**WHAT TO DO:**
Retype, word for word, each line between the lines holding "reason isn't shown." and "to other kernels.**", inclusive, and leave the rest of the data alone.

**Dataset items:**
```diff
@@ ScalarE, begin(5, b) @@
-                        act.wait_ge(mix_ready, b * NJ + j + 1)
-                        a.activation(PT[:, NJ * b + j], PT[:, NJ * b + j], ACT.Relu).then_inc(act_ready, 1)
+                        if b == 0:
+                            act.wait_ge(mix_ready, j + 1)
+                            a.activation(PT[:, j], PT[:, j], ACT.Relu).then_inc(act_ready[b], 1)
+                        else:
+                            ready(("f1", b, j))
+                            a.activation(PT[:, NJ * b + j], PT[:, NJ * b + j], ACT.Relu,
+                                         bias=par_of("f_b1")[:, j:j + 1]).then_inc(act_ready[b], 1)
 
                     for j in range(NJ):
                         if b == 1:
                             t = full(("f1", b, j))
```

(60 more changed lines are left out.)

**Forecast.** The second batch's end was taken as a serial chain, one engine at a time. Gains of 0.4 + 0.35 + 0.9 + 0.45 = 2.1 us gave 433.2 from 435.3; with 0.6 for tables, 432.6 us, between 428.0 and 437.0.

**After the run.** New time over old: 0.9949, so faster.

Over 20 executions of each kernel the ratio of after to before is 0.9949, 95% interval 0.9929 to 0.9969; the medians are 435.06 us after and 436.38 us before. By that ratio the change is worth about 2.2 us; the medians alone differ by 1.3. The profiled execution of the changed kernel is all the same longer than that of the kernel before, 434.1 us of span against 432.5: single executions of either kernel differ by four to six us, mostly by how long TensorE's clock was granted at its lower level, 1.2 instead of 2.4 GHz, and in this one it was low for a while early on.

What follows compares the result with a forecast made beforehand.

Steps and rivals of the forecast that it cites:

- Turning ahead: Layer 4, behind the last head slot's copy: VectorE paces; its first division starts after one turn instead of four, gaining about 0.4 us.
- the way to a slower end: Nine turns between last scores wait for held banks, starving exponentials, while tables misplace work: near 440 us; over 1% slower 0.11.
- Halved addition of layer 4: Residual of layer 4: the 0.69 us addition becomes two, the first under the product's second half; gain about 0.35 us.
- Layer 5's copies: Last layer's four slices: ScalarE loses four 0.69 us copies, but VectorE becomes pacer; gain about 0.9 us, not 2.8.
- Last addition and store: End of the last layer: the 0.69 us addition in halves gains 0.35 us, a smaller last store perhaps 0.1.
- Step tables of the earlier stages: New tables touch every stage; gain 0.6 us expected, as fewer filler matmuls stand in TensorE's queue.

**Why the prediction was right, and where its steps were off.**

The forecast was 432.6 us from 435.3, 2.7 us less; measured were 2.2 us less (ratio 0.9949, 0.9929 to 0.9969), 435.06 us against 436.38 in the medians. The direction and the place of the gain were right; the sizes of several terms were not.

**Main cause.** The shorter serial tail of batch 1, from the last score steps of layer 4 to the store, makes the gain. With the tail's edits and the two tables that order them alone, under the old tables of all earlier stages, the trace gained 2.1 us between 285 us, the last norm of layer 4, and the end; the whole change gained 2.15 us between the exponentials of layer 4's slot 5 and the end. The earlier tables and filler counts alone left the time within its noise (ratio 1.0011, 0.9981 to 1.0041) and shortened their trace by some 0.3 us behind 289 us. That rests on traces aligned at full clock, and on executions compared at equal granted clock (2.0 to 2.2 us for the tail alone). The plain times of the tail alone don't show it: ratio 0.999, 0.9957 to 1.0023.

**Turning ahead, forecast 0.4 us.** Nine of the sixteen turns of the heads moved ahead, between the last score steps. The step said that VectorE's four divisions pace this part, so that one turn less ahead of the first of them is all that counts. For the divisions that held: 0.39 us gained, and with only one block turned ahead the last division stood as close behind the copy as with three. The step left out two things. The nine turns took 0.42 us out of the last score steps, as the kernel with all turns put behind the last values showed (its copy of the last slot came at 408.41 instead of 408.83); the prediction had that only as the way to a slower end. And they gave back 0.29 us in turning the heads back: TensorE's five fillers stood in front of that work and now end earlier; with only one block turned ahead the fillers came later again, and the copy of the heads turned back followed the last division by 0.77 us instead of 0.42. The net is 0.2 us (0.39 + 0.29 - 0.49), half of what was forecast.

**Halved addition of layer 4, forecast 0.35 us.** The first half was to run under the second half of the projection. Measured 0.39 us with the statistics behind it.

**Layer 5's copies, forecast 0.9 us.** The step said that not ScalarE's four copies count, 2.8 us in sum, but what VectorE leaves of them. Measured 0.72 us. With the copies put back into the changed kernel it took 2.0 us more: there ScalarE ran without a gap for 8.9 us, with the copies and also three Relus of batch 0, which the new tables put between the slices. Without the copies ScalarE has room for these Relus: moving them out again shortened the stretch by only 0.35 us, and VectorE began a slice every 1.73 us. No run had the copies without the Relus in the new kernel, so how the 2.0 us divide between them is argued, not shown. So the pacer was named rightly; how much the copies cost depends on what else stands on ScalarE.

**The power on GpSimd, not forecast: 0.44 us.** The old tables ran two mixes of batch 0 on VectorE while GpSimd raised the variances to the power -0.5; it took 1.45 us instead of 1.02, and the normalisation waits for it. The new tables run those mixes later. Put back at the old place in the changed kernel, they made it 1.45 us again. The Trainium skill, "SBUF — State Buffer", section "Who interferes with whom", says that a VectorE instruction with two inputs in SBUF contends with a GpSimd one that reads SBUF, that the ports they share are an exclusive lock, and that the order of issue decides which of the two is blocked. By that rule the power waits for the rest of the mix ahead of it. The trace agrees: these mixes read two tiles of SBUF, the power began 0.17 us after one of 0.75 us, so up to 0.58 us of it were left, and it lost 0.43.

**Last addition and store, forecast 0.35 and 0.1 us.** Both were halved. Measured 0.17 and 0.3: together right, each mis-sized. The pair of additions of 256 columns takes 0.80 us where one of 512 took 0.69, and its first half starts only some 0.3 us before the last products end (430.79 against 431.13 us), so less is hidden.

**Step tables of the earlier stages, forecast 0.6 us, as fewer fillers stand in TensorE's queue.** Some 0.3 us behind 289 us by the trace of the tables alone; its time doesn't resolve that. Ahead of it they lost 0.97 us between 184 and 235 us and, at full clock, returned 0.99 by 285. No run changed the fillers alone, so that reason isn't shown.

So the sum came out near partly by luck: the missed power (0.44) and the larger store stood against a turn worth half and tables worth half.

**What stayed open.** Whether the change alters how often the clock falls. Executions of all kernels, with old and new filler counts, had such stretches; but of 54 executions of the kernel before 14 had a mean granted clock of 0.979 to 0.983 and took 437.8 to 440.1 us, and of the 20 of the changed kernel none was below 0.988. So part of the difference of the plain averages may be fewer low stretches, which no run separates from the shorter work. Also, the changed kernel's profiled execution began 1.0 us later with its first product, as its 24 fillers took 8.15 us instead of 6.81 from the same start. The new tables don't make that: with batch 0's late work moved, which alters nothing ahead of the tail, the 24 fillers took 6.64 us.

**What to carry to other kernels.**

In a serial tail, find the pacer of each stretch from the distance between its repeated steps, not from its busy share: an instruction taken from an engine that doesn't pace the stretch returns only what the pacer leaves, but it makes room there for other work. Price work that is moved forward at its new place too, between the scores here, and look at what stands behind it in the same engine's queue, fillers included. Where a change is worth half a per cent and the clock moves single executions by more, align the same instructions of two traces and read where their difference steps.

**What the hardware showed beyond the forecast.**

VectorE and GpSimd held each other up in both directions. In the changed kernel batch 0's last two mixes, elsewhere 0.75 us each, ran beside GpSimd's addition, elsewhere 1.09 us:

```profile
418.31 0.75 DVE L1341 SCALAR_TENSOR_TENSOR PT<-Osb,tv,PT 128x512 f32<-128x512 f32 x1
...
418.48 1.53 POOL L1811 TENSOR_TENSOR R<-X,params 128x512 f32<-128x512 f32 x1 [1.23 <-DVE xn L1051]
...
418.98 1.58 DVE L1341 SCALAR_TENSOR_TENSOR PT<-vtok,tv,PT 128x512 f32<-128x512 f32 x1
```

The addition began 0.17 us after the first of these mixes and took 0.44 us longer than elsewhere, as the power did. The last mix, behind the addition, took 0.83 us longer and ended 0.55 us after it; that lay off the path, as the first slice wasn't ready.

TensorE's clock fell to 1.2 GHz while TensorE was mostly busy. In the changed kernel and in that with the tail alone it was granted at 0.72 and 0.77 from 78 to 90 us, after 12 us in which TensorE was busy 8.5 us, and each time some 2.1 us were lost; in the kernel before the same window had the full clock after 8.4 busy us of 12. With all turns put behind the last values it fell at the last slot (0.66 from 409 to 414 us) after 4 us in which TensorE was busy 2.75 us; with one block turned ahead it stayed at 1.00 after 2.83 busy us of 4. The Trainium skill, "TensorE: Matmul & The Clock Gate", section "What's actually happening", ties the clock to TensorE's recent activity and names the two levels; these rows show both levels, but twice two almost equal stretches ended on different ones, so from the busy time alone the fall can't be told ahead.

**RESULT:**
**Step tables of the earlier stages, forecast 0.6 us, as fewer fillers stand in TensorE's queue.** Some 0.3 us behind 289 us by the trace of the tables alone; its time doesn't resolve that. Ahead of it they lost 0.97 us between 184 and 235 us and, at full clock, returned 0.99 by 285. No run changed the fillers alone, so that reason isn't shown.

So the sum came out near partly by luck: the missed power (0.44) and the larger store stood against a turn worth half and tables worth half.

**What stayed open.** Whether the change alters how often the clock falls. Executions of all kernels, with old and new filler counts, had such stretches; but of 54 executions of the kernel before 14 had a mean granted clock of 0.979 to 0.983 and took 437.8 to 440.1 us, and of the 20 of the changed kernel none was below 0.988. So part of the difference of the plain averages may be fewer low stretches, which no run separates from the shorter work. Also, the changed kernel's profiled execution began 1.0 us later with its first product, as its 24 fillers took 8.15 us instead of 6.81 from the same start. The new tables don't make that: with batch 0's late work moved, which alters nothing ahead of the tail, the 24 fillers took 6.64 us.

**What to carry to other kernels.**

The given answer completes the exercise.